В моих видах на будущее ничего особенного. Все как обычно: больше читать, меньше смотреть телевизор, лучше работать, проводить больше времени с близкими, правильно питаться, меньше пить, быть счастливой. А Марк вдруг выпаливает, что хочет сосредоточиться на работе.
Марк работает в банковской сфере. Да, знаю: фу, гадость. Могу сказать лишь одно: он не мерзавец. Уж поверьте на слово. Он не из тех итонских [7] снобов, что пьют только с членами своего клуба и не мыслят жизни без игры в поло. Он славный парень из Йоркшира. Ну да, его отец не шахтер. Мистер Робертс, теперь уже удалившийся от дел, трудился в качестве консультанта пенсионного фонда «Пруденшиал» в Ист-Райдинге.
Марк быстро продвинулся по карьерной лестнице, сдал экзамены, стал трейдером и специализировался на государственном долге; его переманили, повысили, а затем случилось то, что случилось. Крах.

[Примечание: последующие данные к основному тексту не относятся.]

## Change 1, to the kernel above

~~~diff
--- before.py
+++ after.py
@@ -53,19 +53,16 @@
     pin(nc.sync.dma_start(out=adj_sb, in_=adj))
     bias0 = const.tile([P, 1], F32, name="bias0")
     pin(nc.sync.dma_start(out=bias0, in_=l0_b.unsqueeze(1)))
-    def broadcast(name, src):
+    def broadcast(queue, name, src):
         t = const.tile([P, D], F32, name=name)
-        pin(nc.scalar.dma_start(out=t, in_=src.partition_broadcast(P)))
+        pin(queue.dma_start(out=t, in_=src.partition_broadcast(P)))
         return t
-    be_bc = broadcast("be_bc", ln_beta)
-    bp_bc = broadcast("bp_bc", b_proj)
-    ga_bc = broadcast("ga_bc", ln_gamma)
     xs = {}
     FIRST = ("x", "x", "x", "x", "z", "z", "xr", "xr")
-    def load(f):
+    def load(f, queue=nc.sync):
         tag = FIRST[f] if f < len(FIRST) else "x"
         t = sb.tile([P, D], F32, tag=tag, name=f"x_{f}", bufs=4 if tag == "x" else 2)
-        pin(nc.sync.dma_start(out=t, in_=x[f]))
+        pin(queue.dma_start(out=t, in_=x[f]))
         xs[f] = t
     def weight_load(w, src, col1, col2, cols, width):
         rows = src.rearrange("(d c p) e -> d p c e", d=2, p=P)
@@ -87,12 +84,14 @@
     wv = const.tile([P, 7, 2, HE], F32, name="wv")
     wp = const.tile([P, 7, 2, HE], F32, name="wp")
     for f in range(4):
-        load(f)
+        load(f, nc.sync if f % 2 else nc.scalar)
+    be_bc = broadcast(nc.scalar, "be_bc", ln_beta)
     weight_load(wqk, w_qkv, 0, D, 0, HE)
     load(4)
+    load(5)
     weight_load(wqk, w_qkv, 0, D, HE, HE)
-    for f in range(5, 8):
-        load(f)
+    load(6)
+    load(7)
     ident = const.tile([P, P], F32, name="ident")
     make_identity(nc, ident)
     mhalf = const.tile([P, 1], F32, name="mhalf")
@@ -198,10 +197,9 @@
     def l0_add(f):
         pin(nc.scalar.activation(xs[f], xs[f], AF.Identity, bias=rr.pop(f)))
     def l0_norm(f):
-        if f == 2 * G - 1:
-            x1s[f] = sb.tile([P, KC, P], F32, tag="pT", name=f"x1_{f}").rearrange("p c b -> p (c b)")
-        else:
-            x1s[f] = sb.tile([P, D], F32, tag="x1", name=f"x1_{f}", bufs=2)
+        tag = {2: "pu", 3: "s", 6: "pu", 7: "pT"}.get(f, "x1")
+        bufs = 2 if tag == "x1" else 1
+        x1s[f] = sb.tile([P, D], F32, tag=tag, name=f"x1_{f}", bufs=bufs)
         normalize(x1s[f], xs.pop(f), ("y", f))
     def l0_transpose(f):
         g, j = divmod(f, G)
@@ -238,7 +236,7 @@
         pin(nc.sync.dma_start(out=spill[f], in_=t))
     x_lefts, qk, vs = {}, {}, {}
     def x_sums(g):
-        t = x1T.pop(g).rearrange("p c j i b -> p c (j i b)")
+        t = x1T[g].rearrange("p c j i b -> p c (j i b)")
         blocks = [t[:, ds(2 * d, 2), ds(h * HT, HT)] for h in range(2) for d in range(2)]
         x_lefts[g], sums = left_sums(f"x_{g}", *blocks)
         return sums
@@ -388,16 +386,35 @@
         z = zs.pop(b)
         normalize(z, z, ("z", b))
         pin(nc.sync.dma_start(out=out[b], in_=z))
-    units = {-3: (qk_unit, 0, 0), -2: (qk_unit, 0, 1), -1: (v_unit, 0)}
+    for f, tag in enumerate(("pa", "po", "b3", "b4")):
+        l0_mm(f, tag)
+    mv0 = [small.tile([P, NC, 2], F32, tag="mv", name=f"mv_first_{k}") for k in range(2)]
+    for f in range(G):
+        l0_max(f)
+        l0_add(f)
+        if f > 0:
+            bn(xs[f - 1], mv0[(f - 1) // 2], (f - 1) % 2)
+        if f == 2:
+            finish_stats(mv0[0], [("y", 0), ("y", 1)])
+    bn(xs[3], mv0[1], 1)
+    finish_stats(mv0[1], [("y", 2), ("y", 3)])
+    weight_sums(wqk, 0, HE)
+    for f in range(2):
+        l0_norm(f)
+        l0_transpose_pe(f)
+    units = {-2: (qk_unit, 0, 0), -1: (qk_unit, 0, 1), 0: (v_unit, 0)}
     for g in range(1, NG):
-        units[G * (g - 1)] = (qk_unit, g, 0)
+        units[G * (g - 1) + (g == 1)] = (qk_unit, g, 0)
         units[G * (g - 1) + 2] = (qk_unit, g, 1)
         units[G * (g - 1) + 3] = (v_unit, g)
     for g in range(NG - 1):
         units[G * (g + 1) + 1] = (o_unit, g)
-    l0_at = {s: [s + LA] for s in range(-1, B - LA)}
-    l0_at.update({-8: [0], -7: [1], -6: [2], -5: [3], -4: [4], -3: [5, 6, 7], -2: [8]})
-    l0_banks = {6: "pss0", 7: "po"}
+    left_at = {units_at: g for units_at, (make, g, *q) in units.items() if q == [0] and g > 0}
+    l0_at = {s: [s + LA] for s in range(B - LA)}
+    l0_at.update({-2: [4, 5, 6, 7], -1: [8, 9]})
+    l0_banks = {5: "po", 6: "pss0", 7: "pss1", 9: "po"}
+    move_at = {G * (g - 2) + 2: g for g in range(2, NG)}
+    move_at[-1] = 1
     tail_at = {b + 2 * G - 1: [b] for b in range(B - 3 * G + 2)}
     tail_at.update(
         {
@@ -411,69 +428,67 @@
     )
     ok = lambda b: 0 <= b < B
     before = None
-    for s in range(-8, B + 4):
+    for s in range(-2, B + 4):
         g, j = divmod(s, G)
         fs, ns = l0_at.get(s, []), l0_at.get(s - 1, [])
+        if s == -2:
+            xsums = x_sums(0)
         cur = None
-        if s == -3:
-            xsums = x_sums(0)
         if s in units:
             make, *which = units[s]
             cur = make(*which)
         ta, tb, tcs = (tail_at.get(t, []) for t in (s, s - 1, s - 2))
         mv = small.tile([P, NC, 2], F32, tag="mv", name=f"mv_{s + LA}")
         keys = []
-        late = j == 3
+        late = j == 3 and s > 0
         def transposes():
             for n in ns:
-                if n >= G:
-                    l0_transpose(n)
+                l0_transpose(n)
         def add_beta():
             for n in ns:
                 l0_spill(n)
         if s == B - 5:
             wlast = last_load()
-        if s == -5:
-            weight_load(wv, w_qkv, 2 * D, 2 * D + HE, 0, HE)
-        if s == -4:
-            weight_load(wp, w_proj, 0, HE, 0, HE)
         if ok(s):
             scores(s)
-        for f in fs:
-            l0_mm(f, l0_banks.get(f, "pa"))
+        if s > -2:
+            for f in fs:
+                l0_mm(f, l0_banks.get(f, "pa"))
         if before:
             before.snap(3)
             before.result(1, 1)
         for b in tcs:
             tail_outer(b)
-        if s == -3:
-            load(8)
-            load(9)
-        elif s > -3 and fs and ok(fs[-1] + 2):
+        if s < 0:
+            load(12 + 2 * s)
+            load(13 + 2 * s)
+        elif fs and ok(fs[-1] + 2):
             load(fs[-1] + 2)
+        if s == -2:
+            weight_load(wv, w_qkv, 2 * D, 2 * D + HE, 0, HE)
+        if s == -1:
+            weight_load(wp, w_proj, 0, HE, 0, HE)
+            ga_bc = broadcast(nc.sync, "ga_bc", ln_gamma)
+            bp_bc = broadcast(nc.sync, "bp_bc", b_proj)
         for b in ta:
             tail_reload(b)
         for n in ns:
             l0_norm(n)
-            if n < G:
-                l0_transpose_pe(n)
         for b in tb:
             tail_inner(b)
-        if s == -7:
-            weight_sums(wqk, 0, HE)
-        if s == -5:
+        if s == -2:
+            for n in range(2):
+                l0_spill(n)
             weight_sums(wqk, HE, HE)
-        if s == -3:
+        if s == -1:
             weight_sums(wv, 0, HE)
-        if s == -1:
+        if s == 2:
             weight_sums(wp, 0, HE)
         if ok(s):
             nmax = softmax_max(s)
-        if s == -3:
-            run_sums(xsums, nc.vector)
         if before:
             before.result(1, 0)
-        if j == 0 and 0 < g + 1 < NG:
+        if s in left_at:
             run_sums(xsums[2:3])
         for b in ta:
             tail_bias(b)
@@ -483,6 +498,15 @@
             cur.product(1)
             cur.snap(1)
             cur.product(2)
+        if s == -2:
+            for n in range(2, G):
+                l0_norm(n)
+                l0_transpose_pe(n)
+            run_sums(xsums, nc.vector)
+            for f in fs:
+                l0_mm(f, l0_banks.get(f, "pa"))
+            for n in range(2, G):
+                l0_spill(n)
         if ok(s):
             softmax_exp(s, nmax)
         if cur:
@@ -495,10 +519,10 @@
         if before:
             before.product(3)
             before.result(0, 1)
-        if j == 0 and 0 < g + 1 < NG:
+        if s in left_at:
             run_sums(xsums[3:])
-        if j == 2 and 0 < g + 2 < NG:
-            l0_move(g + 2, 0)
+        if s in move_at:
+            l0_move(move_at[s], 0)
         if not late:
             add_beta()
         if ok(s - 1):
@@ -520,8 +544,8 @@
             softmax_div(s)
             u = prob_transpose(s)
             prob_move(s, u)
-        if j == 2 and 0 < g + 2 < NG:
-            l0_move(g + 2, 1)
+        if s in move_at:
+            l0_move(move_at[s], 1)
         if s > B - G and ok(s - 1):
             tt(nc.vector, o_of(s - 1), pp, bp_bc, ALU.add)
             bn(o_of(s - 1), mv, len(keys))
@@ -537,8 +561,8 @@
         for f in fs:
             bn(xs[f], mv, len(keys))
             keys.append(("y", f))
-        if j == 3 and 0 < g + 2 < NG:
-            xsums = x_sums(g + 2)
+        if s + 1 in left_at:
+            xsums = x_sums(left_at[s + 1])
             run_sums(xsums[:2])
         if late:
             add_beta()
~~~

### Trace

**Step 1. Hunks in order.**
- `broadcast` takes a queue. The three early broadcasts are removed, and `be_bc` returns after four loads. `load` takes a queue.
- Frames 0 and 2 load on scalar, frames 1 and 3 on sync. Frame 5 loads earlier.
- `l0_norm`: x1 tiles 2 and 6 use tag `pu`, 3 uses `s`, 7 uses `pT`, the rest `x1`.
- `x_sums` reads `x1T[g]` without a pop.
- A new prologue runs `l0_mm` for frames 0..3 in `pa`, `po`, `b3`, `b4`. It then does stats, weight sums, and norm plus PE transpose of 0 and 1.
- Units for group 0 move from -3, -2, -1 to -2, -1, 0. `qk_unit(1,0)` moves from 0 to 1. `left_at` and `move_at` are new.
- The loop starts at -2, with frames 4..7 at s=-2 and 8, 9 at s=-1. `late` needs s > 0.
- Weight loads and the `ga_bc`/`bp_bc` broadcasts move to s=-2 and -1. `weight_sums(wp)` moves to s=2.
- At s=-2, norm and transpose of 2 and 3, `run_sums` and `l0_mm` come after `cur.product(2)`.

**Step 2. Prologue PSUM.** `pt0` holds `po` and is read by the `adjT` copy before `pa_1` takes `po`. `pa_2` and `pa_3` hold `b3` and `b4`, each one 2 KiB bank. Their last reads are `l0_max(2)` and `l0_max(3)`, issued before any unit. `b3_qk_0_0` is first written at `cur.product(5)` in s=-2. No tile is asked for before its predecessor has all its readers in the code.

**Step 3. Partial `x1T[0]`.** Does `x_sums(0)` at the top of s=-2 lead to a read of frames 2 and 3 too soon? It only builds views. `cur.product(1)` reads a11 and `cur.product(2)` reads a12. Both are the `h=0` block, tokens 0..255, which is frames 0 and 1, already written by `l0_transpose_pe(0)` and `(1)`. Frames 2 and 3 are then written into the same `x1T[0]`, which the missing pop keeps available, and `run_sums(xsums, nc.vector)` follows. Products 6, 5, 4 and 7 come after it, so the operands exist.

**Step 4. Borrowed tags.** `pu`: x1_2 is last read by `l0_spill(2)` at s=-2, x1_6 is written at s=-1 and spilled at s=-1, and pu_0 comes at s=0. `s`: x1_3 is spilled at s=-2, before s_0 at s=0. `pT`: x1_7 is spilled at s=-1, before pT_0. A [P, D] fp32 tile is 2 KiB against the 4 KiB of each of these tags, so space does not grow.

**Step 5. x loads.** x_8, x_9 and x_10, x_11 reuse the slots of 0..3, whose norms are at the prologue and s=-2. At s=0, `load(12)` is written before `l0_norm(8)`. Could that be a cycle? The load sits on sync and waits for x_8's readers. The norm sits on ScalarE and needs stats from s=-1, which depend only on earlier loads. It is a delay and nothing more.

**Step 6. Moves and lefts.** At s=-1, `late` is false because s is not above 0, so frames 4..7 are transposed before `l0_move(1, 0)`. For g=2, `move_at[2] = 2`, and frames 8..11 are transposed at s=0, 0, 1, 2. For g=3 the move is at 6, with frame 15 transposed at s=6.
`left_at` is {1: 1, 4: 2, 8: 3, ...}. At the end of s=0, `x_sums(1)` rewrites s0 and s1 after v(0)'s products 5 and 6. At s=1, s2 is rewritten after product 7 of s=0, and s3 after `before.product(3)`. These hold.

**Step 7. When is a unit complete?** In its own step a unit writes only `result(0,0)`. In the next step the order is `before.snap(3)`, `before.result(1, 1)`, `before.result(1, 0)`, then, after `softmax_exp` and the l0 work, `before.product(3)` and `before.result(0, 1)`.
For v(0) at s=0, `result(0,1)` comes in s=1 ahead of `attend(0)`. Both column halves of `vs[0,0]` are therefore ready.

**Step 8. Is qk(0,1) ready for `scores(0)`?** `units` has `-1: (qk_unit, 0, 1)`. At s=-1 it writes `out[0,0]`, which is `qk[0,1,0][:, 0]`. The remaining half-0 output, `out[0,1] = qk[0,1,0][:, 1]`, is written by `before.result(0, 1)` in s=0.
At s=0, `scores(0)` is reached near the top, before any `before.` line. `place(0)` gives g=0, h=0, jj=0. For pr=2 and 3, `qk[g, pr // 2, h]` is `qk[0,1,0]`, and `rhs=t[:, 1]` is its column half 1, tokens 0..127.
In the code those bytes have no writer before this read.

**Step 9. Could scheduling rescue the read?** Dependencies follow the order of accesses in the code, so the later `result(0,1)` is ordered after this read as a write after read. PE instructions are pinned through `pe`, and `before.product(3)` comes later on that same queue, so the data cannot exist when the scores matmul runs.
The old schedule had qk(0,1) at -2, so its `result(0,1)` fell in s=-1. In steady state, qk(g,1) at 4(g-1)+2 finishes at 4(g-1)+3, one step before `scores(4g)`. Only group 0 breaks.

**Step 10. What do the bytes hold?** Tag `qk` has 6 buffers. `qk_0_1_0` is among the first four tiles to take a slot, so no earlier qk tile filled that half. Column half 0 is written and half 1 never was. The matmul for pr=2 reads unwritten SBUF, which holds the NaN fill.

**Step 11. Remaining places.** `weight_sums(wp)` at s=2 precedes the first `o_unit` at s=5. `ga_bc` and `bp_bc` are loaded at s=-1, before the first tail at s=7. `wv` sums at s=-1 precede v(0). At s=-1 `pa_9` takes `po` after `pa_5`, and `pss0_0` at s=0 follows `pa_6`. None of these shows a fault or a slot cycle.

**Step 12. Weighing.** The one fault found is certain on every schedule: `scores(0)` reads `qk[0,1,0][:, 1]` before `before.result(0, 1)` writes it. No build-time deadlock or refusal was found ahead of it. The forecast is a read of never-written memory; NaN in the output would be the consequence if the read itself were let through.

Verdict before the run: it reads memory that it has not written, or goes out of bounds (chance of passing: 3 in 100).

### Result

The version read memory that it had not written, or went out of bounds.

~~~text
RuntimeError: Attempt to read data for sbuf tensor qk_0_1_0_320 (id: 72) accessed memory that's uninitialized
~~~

В финансовой индустрии наступил кризис. Все, кто понял, в чем дело, пришли в ужас с самого первого дня. Они видели, как разжимается пружина, что ждет их впереди. В принципе, Марку ничто не грозило. На его работе спад не отразился, поскольку он специализировался именно на том, в чем всем требуется помощь во время кризиса, – на долгах. Правда, премии упали. Нет-нет, мы не перешли на хлеб и воду, пугало только то, что потеряли работу многие друзья Марка. Страшно было видеть взрослых людей в таком отчаянии: их дети учились в частных школах, и они больше не могли себе позволить выплачивать ипотеку. Их жены бросали работу, как только появлялись дети. Никто из них не побеспокоился о запасном аэродроме. Люди приходили к нам на обед и плакали. Уходя, они рассыпались в извинениях, бодро улыбались и обещали вновь увидеться с нами, как только вернутся в родные города и наладят свою жизнь. От многих из них мы больше никогда не получали вестей. Только слышали, что кто-то вернулся в Беркшир к родителям, кто-то уехал в Австралию, кто-то развелся.
Марк сменил банк; в старом уволили всех его коллег, в итоге ему пришлось работать за пятерых, и он решил попробовать себя в другом месте.
Новый банк мне не понравился – с ним что-то не так. Те, кто там работает, умудряются выглядеть одновременно толстыми и жилистыми. Новые коллеги Марка не поддерживают форму и курят. Против курения я ничего особенно не имею, только они делают это с каким-то нервным отчаянием. От них несет желчью и разбитыми мечтами. За кружкой пива они презрительно поливают грязью своих жен и детей, не стесняясь моего присутствия. Можно подумать, если бы не эти женщины, они бы сейчас загорали где-нибудь на пляже.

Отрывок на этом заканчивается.